Em termos de performance física, o envelhecimento é percebido tanto pela perda de massa muscular, causada por diminuições quantitativas e qualitativas da estrutura muscular, quanto pela perda de massa mitocondrial (mitocôndrias são as estruturas celulares onde a "queima" de oxigênio efetivamente ocorre).
Esta combinação tende a criar um círculo-vicioso, em que a diminuição de força e resistência leva ao destreino, que por sua vez potencializa a degeneração muscular. No nível molecular, acredita-se que parte do processo de envelhecimento seja resultante de uma redução na capacidade antioxidante do organismo.
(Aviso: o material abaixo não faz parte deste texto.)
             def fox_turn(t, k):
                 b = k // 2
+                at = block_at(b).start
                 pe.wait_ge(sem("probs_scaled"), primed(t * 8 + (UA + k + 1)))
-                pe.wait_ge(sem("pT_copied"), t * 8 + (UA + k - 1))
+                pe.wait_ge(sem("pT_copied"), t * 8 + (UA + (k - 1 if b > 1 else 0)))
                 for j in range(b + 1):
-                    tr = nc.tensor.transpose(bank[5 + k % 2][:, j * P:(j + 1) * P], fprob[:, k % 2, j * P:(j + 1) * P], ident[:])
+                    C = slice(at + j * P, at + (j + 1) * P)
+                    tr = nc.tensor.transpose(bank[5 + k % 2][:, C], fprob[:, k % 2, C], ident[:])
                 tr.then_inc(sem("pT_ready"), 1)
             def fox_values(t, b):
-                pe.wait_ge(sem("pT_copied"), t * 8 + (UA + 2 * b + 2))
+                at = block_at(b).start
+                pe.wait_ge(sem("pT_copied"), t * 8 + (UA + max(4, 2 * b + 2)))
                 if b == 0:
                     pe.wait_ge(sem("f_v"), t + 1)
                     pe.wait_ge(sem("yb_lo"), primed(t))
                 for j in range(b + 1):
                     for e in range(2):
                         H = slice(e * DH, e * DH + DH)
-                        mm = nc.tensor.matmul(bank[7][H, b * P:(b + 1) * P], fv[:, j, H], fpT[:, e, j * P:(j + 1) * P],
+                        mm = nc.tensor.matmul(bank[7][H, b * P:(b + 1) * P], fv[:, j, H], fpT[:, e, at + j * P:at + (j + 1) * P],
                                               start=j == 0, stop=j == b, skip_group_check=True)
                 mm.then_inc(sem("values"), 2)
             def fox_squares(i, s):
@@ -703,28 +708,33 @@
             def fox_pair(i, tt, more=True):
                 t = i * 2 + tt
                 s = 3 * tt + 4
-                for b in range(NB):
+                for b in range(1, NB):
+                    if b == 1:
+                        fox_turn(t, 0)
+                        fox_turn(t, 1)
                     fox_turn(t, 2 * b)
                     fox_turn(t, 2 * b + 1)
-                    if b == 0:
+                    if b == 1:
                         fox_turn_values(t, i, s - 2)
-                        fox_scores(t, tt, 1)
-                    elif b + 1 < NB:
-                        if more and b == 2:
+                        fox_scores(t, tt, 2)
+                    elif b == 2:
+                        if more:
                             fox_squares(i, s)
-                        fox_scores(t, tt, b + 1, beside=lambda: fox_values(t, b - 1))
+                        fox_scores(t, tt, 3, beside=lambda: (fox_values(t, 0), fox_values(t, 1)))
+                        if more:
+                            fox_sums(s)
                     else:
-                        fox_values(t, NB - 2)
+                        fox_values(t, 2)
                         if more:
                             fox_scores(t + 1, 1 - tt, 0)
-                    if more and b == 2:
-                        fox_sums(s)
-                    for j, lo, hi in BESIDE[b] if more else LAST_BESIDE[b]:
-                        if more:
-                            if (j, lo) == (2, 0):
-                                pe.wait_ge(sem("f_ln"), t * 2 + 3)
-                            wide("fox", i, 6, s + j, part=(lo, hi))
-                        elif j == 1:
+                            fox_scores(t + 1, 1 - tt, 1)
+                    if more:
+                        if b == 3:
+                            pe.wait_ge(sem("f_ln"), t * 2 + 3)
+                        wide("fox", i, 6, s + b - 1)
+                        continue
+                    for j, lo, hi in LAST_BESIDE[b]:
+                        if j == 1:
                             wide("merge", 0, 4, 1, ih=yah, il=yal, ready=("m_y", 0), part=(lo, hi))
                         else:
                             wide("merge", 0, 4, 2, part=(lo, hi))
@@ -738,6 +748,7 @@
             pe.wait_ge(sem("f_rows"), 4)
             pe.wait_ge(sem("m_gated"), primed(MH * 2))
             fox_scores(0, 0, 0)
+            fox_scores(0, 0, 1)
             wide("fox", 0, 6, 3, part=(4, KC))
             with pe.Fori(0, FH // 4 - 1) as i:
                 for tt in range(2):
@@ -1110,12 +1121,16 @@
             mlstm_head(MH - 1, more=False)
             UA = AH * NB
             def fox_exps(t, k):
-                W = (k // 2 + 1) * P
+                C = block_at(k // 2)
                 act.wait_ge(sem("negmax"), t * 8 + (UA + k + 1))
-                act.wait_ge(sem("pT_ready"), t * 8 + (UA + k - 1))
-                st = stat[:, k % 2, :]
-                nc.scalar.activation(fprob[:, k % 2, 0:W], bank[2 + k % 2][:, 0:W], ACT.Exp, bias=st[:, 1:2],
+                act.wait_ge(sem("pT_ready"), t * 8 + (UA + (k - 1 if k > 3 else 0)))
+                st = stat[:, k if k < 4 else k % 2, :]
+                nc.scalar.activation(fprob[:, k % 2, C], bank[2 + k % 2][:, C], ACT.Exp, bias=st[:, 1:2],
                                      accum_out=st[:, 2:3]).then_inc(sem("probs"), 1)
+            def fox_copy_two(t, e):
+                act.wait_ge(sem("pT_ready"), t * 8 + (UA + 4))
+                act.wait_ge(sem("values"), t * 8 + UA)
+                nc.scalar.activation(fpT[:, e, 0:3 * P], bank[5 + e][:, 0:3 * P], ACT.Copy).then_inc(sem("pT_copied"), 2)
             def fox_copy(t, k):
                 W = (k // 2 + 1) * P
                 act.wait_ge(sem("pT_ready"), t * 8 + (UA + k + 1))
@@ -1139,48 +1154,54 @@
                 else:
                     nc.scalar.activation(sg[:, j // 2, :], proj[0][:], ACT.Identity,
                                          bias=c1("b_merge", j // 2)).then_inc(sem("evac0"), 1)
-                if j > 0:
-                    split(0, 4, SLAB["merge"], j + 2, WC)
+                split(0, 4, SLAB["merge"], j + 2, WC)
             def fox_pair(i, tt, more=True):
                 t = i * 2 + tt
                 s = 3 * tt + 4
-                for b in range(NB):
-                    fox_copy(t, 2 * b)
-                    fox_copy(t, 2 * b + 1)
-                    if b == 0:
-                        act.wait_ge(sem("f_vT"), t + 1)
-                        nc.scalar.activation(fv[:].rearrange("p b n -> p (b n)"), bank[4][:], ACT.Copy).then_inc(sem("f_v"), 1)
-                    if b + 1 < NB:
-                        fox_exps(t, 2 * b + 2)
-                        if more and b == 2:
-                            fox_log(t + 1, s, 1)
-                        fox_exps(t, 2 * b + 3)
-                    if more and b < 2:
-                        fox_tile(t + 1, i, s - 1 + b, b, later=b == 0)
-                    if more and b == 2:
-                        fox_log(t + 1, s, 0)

CAPACIDADE ANTIOXIDANTE. Uma das consequências naturais do metabolismo de oxigênio é a formação das chamadas moléculas reativas de oxigênio, que em altas concentrações podem danificar as estruturas celulares, no chamado estresse oxidativo. A prática de exercícios físicos, por sua vez, aumenta a capacidade antioxidante do organismo, combatendo assim parte dos efeitos do envelhecimento.
No universo da corrida, a performance e a capacidade aeróbica sofrem baixas em praticamente todas as frentes: a capacidade cardíaca diminui tanto em batimentos por minuto quanto em bombeamento de sangue; ao mesmo tempo, a capacidade muscular de extrair oxigênio do sangue para utilização nas mitocôndrias também diminui. Além disso, a diminuição de massa e força muscular aumenta o esforço relativo para correr a uma dada velocidade, independente da capacidade aeróbica do organismo.
Apesar de o treinamento aeróbio – independentemente do nível – não ser capaz de estancar esta tendência de redução da capacidade física que ocorre com o passar dos anos, a taxa de queda pode ser drasticamente diminuída na presença da uma rotina de treinamento adequada.
Indivíduos treinados na faixa dos 60-70 anos, por exemplo, possuem capacidade aeróbica semelhante a de pessoas entre 23-31 anos, quando os valores são expressos relativos à massa corporal. Além disso, a capacidade aeróbica de pessoas treinadas nesta faixa etária é praticamente o dobro da medida em um grupo de idade semelhante, porém sedentários. Dados comparando pessoas de idades diferentes, no entanto, muitas vezes podem não representar exatamente o que ocorre com um indivíduo ao longo da vida.
FREAR O INEVITÁVEL. Por outro lado, estudos longitudinais – pesquisas que acompanharam grupos de indivíduos ao longo de vários anos, permitindo assim se monitorar a evolução das mudanças -reforçam a ideia de que a perda de condicionamento é inevitável, porém pode ser freada pelo treinamento físico. Por exemplo, um estudo acompanhando pessoas de cerca de 45 anos ao longo de 22 anos mostrou que os participantes mais treinados perdiam a capacidade aeróbica a uma taxa de 6% por década, enquanto para os destreinados o ritmo era 15%.
Apesar da óbvia importância quando comparada ao sedentarismo, a taxa de queda de capacidade aeróbica, ao menos para quem já é treinado, não parece assustar muito. No entanto, quando se fala em performance propriamente dita, uma breve análise dos recordes mundiais máster indica que para cada década a mais de vida existe um aumento de cerca de 10% tanto para os 10 km quanto para a maratona, sugerindo uma evolução de 1% ao ano.
Dessa forma, para uma prova de 10 km corrida em 50 minutos, por exemplo, 1% representa uma diferença de 30 segundos por ano. Para uma maratona de 4 horas, este 1% representa cerca de 4,4 minutos! Ao corredor que começa tarde, e que demora talvez um, dois ou até três anos para atingir seu pico pessoal, é fundamental levar estes números em conta em seu planejamento, a fim de evitar constantes desapontamentos com o seu rendimento.
O esportista precisa entender que a simples "manutenção" da performance ao longo dos anos já irá representar uma sobrecarga, e também perceber que o organismo precisará de cada vez mais tempo para se recuperar entre as sessões de treino, o que irá demandar uma diminuição gradual das cargas, dificultando ainda mais a "melhora" absoluta de performance.